During the negotiations about setting up the Fund, John Maynard Keynes, the British economist, was keen to maintain the UK’s preferential trading relationships within its empire and currency area.

Harry Dexter White, his American counterpart, regarded liberalising trade as the paramount objective — hardly surprising, since the US was keen to access commercial opportunities within Britain’s sphere of influence.

In this, the US was grasping the torch of free trade, brandished so vigorously by the UK in the 19th century, when its industry was supreme and had no fear of competition.

How did it work out? Eighty years later, the US has done very well out of liberalised trade, being still the world’s largest economy by a considerable margin. The US cut average tariffs sharply from 10%-12% in the late 1940s to around 3% before Trump took office.

The UK, on the other hand, has fallen from second to sixth, overtaken by its former colony India.

Nevertheless, the US is unhappy with its lot.

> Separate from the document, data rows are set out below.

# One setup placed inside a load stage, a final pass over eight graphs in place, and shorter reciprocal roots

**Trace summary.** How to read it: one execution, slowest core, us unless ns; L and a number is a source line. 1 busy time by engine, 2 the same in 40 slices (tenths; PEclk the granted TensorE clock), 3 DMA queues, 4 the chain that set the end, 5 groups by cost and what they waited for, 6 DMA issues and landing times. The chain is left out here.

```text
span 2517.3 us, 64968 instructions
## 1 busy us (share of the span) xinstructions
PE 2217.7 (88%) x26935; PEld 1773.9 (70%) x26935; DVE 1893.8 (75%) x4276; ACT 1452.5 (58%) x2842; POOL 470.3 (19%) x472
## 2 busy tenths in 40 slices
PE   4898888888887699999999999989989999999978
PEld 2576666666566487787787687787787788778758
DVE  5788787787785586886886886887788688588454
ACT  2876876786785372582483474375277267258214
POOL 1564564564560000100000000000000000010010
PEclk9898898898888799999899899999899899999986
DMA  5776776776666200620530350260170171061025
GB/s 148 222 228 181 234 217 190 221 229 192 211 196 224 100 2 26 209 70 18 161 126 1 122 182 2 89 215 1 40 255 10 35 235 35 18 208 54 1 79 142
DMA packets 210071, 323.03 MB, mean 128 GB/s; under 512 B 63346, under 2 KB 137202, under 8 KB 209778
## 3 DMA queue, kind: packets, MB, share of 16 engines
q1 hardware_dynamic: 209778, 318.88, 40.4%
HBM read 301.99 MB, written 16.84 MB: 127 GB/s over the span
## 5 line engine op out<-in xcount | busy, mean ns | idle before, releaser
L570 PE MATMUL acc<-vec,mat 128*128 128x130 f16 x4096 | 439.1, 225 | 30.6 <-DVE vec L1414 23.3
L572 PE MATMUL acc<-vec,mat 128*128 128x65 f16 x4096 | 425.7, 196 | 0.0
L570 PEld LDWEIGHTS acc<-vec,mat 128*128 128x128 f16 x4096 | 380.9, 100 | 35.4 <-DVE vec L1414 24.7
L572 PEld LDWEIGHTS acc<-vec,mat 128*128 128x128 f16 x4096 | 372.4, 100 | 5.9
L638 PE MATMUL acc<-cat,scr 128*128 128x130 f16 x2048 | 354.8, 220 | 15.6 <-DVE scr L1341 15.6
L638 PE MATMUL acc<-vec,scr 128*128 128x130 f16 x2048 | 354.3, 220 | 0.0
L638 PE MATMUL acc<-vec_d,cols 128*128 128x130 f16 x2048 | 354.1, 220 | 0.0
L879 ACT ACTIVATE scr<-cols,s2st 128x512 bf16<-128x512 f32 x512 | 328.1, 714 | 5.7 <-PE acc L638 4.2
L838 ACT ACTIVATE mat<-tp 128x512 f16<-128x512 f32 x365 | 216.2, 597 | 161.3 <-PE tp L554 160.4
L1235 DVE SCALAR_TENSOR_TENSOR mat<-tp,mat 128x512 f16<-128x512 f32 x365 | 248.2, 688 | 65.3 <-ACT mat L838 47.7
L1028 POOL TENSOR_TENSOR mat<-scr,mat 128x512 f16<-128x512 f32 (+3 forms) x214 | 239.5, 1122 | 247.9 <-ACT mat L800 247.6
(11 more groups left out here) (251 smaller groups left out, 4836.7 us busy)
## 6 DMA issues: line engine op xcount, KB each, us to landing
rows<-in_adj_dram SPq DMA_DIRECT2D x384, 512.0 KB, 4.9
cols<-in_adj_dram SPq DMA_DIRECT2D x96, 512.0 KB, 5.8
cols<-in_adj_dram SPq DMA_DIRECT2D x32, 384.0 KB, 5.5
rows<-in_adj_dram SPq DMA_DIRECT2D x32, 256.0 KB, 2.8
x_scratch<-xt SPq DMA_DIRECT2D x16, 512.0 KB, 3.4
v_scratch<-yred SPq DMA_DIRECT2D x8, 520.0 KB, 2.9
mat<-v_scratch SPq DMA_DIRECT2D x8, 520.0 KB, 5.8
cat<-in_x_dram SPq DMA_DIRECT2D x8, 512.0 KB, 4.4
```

As Bessent put it in April: “Intentional policy choices by other countries have hollowed out America’s manufacturing sector and undermined our critical supply chains, putting our national and economic security at risk.”

The current US stance has much more in common with the Britain of 1945, fearfully trying to fend off decline, than the Britain of 1850, confident in its industrial strength.

For the time being, the world economy is coping with higher US tariffs. The IMF’s ability to influence US policy is minimal.

But few of the Fund and member state officials who huddle in the meeting rooms of the IMF this week will have much confidence that taxing trade is going to boost world trade, or the US’s share of it.